On the highlands, the Hummer seemed to have come to a halt once more. Its grumble drained away in the sluicing breeze, and the only engine sounds were mine: the rasp and wheeze of breathing, heartbeat like a pounding piston.

The cat was potentially fleeter than I—wind on four feet; it could have vanished in seconds. For a couple of minutes, however, it paced me, staying a constant fifteen feet ahead, pale gray or pale beige, a mere ghost of a cat in the moonglow, occasionally glancing back with eyes as eerie as séance candles.

Just when I began to think that this creature was purposefully leading me out of harm’s way, just as I began to indulge in one of those orgies of anthropomorphizing that make Bobby Halloway’s brain itch, the cat sped away from me. If that dry rocky wash had been filled with a storm gush, the tumbling water could not have outrun this feline, and in two seconds, three at most, it disappeared into the night ahead.

A minute later, I found the cat at the terminus of the channel.
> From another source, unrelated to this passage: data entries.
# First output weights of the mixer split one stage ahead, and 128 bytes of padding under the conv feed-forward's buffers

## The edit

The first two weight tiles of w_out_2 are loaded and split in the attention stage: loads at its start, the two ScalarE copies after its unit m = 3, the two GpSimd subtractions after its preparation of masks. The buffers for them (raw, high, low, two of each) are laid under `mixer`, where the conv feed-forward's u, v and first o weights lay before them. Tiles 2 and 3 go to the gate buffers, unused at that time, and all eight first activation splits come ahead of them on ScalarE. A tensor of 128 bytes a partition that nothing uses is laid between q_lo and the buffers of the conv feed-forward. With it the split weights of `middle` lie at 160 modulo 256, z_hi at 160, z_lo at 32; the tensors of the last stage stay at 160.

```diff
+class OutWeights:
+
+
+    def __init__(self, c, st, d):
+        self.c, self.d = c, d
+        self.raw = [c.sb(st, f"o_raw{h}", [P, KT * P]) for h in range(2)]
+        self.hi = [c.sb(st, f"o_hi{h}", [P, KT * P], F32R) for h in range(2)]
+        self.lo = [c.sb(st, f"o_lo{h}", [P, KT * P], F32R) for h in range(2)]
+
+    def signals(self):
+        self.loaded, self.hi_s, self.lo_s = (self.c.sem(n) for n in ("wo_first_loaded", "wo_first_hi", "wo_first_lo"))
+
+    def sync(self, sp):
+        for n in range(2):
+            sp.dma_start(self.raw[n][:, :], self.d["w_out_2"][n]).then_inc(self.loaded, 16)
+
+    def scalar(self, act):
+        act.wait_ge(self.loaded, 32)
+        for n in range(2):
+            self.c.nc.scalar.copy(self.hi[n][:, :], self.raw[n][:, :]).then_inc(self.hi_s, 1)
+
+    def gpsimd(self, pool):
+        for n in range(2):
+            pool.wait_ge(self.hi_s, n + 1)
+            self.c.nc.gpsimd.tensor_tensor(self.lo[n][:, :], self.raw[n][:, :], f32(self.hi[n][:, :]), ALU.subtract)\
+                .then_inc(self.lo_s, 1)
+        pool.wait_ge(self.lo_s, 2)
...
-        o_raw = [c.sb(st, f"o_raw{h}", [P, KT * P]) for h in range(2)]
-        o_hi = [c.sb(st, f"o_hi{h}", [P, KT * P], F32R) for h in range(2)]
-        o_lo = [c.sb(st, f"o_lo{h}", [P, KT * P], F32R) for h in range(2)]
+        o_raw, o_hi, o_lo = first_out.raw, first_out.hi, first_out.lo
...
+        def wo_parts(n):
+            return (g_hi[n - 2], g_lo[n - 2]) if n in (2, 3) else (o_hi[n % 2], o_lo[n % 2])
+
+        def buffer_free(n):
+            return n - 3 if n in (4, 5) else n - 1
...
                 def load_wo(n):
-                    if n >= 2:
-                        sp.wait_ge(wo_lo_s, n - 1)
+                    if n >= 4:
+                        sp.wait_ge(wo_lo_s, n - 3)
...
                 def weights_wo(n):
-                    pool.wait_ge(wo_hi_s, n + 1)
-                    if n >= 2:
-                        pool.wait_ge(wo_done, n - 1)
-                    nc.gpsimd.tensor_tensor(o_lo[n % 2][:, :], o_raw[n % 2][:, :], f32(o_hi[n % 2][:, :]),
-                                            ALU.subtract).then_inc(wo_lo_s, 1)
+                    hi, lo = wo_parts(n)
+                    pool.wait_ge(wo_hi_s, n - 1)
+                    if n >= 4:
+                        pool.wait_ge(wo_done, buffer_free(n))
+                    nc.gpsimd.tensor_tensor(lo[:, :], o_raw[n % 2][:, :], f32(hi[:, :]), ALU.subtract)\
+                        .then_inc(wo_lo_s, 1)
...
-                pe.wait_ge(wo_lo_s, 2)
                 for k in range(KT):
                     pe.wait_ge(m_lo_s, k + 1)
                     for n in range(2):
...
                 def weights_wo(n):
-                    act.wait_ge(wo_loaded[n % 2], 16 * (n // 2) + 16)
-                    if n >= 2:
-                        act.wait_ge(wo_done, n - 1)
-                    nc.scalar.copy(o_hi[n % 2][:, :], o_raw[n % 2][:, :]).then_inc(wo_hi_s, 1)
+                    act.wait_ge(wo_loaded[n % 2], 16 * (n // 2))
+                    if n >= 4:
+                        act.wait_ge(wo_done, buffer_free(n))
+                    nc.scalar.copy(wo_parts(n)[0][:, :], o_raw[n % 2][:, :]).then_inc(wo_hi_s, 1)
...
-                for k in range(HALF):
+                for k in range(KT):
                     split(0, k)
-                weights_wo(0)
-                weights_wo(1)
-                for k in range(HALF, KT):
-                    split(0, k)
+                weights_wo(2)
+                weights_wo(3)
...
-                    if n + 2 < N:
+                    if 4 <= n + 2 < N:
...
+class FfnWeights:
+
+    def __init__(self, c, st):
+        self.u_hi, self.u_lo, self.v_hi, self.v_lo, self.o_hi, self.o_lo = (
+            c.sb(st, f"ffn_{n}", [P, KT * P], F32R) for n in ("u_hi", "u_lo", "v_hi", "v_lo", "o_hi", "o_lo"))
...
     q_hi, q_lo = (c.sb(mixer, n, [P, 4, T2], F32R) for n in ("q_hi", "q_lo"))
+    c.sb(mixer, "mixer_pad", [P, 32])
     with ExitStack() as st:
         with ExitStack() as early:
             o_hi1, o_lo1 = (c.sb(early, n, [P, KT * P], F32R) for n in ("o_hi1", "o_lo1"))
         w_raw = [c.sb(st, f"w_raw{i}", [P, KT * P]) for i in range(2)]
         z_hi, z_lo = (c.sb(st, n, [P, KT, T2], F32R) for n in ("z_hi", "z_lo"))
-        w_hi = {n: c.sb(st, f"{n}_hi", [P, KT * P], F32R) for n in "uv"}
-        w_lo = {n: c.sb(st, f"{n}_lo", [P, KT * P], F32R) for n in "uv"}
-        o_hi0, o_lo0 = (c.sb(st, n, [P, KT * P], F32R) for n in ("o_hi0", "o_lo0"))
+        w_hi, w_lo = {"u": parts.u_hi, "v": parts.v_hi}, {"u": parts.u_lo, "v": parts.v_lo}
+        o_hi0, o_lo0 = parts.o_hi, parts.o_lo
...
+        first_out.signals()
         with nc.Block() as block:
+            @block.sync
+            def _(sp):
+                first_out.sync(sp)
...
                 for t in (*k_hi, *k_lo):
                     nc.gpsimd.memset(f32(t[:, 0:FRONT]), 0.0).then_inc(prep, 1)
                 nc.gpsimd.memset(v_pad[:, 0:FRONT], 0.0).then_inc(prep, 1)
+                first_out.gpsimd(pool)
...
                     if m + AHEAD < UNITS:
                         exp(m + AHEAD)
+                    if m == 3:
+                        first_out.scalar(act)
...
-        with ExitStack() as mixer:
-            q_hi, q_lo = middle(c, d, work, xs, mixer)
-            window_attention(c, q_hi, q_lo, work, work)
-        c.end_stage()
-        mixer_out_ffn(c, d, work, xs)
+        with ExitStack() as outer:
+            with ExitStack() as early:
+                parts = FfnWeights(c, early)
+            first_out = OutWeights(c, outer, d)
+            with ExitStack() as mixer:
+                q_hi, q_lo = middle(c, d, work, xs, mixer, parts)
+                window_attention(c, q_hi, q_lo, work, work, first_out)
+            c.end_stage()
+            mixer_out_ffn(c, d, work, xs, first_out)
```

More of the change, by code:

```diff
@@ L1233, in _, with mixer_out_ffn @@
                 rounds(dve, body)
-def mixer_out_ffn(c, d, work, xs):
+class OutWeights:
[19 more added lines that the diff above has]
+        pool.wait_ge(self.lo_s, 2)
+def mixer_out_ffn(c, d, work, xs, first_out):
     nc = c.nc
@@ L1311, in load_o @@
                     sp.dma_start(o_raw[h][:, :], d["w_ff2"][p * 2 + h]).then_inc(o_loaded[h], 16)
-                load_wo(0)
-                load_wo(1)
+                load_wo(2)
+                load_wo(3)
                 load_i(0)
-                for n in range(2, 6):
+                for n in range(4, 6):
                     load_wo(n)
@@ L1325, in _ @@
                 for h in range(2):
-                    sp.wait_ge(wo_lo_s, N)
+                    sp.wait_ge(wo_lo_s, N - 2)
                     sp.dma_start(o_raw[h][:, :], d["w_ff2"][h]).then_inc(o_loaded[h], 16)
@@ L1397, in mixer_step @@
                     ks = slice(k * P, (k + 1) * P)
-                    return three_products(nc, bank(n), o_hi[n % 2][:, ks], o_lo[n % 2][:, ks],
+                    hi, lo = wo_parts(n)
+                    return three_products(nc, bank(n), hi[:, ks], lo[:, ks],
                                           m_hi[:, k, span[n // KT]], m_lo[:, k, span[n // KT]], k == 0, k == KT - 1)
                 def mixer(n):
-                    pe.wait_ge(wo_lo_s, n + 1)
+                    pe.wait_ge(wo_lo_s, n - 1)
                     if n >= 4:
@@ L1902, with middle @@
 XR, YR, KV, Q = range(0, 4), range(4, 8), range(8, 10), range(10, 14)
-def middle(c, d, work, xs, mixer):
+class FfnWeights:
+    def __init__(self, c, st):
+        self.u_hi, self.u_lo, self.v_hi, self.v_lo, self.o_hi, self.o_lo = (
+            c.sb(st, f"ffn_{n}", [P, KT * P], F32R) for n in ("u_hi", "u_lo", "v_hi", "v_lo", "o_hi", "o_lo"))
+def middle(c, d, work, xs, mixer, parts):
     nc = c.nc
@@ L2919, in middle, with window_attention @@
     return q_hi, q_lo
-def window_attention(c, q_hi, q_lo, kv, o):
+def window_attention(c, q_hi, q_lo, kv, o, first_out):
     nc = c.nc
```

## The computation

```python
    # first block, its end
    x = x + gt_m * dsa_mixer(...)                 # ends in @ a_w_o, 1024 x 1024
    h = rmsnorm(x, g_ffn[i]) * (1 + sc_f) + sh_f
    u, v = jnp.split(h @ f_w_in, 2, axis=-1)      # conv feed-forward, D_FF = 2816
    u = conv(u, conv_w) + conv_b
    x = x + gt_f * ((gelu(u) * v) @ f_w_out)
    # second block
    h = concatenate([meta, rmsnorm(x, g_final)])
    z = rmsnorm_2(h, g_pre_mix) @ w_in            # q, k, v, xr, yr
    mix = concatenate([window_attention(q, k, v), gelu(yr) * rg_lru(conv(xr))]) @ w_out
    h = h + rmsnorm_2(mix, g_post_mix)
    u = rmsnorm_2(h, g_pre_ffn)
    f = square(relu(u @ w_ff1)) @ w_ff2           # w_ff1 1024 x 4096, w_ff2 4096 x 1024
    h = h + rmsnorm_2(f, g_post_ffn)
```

We were in the dead end of a blind hollow, with exposed grassy hills rising steeply on three sides. They were so steep, in fact, that I could not scale them quickly enough to elude the two searchers who were surely pursuing on foot. Boxed in. Trapped.

Driftwood, tangled balls of dead weeds and grass, and silt were mounded at the end of the wash. I half expected the cat to give me an evil Cheshire grin, white teeth gleaming in the gloom. Instead, it scampered to the pile of debris and slinked-wriggled into one of many small gaps, disappearing again.

This was a wash. Therefore the runoff had to go somewhere when it reached this point.

Hastily I climbed the nine-foot-long, three-foot-high slope of packed debris, which sagged and rattled and crunched but held beneath me. It was all drifted against a grid of steel bars, which served as a vertical grate across the mouth of a culvert set into the side of the hill.

Beyond the grate was a six-foot-diameter concrete drain between anchoring concrete buttresses. It was apparently part of a flood-control project that carried storm water out of the hills, under the Pacific Coast Highway, into drains beneath the streets of Moonlight Bay, and finally to the sea.

A couple of times each winter, maintenance crews would clear the trash away from the grate to prevent water flow from being completely impeded. Clearly, they had not been here recently.

Inside the culvert, the cat meowed. Magnified, its voice echoed with a new sepulchral tone along the concrete tunnel.

The openings in the steel-bar grid were four-inch squares, wide enough to admit the supple cat but not wide enough for me. The grate extended the width of the opening, from buttress to buttress, but it didn’t reach all the way to the top.

I swung legs-first and backward through the two-foot-high gap between the top of the grate and the curved ceiling of the drain. I was grateful that the grid had a headrail, for otherwise I would have been poked and gouged painfully by the exposed tops of the vertical bars.

Leaving the stars and the moon behind, I stood with my back to the grate, peering into absolute blackness. I had to hunch only slightly to keep from bumping my head against the ceiling.

The smell of damp concrete and moldering grass, not entirely unpleasant, wafted from below.

I eased forward, sliding my feet. The smooth floor of the culvert had only a slight pitch. After just a few yards, I stopped, afraid I would blunder into a sudden drop-off and wind up dead or broken-backed at the bottom.

I withdrew the butane lighter from a pocket of my jeans, but I was reluctant to strike a flame. The light flickering along the curved walls of the culvert would be visible from outside.